I’m serializing and saving form and query string data to a database for each user request. This particular submitted model already has the [AllowHtml] attribute and submits fine to the controller. The issue is inside the Global.asax file where I log the request, when I access this form value I get the exception:
“A potentially dangerous Request.Form value was detected from the
client (…).”
protected void Application_PostRequestHandlerExecute(Object sender, EventArgs e)
{
...
var serializer = new JavaScriptSerializer();
var formData = (Request.Form.Count == 0) ? "" : serializer.Serialize(Request.Form.AllKeys.Where(x => x != null).ToDictionary(k => k, k => Request.Form[k]));
...
}
Error gets thrown when it tries to access Request.Form[k] when it contains invalid characters.
Answers:
Thank you for visiting the Q&A section on Magenaut.

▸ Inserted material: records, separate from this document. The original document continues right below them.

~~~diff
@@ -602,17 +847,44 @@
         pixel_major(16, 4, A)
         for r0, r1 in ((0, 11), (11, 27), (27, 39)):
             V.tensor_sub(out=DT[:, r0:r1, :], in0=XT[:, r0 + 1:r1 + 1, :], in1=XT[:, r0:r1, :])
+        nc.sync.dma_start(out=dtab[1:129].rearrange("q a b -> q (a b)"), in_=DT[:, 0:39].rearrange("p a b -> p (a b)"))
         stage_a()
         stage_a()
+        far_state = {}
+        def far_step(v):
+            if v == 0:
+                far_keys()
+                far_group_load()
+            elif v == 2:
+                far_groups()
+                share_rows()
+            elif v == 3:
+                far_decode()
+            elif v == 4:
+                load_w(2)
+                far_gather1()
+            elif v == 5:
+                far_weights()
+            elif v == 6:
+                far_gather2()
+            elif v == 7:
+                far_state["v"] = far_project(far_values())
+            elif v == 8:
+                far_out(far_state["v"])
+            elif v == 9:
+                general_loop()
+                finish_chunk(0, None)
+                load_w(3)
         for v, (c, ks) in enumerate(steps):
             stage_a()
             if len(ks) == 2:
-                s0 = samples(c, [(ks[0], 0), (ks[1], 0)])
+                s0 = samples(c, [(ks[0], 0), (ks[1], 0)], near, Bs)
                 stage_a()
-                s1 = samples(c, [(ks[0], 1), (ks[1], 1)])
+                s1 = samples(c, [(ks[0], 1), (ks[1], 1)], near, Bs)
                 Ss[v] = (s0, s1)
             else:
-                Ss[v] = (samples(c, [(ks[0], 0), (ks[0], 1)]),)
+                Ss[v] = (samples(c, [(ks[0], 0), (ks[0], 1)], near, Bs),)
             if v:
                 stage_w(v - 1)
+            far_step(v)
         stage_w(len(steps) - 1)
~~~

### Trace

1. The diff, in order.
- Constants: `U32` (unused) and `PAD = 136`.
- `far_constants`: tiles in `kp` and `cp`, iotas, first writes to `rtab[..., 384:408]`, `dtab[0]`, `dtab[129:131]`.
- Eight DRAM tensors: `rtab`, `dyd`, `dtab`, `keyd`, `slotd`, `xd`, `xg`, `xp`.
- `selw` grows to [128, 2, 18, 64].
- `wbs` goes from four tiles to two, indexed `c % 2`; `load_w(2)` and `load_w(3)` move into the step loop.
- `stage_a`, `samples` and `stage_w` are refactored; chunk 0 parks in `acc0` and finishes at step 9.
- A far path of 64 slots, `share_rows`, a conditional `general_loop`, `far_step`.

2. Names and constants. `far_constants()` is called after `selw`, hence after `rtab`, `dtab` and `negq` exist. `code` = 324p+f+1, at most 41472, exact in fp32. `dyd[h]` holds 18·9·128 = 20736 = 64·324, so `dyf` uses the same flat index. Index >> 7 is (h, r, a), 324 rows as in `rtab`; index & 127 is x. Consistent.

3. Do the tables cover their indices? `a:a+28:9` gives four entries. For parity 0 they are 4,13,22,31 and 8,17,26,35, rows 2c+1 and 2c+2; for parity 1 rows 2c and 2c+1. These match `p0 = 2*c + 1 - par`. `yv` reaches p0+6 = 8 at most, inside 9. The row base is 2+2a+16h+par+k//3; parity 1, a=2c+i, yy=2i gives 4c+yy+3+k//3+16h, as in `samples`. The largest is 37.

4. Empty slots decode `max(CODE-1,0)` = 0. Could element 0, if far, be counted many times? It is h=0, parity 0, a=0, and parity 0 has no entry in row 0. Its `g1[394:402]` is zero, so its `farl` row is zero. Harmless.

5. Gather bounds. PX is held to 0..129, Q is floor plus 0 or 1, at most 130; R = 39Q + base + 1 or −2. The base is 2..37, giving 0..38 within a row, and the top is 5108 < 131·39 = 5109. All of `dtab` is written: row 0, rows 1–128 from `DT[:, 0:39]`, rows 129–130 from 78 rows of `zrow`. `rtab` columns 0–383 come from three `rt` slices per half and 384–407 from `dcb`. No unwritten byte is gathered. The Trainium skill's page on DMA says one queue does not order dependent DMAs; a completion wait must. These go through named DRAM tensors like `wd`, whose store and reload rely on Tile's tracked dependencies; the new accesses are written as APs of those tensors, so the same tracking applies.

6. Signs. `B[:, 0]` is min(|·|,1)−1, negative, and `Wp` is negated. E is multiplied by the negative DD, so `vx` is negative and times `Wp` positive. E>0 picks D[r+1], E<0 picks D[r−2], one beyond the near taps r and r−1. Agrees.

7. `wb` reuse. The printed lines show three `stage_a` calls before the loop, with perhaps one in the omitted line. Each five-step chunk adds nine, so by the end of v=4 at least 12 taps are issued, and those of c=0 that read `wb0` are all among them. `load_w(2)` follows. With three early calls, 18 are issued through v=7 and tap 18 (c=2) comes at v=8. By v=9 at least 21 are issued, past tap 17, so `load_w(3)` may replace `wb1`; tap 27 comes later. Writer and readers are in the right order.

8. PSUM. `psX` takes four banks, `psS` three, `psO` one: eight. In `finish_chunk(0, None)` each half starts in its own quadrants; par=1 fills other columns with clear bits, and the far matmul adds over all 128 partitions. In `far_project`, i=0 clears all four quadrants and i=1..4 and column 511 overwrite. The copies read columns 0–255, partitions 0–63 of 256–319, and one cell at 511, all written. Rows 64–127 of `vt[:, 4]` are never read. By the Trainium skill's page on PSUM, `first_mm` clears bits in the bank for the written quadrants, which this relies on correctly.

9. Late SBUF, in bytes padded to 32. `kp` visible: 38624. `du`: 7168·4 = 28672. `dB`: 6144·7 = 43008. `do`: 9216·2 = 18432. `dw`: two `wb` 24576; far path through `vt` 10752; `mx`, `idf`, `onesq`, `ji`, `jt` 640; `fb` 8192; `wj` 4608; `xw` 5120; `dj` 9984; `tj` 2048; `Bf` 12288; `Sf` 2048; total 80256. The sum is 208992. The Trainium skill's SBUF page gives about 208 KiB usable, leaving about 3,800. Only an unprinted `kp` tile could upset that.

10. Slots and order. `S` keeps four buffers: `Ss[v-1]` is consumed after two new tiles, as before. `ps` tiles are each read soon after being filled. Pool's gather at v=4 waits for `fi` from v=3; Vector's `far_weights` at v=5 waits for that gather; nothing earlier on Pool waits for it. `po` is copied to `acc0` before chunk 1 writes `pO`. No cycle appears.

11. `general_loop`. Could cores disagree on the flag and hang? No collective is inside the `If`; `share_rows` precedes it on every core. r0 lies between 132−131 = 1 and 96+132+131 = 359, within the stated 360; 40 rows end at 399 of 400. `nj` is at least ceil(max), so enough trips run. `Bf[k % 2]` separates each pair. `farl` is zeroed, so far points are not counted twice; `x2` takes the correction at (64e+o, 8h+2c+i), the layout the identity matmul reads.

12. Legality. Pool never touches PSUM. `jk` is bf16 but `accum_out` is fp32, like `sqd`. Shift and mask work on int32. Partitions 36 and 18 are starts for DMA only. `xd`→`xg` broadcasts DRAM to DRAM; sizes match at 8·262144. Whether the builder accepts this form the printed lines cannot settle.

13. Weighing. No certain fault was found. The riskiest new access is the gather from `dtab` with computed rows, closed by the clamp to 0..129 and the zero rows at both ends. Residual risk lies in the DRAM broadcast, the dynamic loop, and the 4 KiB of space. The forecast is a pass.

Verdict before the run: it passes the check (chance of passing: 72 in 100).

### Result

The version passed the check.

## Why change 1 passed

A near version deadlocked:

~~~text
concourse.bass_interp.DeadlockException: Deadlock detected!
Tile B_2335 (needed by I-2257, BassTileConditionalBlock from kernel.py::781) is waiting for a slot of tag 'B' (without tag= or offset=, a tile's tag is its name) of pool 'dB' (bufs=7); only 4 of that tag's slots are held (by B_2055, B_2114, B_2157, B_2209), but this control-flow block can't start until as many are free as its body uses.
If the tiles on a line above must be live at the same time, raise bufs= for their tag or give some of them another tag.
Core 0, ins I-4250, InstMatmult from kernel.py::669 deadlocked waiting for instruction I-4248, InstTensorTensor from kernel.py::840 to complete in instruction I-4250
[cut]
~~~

Please note that all the answers may not help you solve the issue immediately. So please treat them as advisements. If you found the post helpful (or not), leave a comment & I’ll get back to you as soon as possible.
Method 1
Accessing values with Request.Form[] will trigger request validation (hence the exception). You can use the Unvalidated property of HttpRequest to get the request values without triggering validation.
Replace
Request.Form[k]
with
Request.Unvalidated.Form[k]
Use with caution – from the documentation:
Security Note: If you use this property, you must manually check the data for potential cross-site scripting attacks.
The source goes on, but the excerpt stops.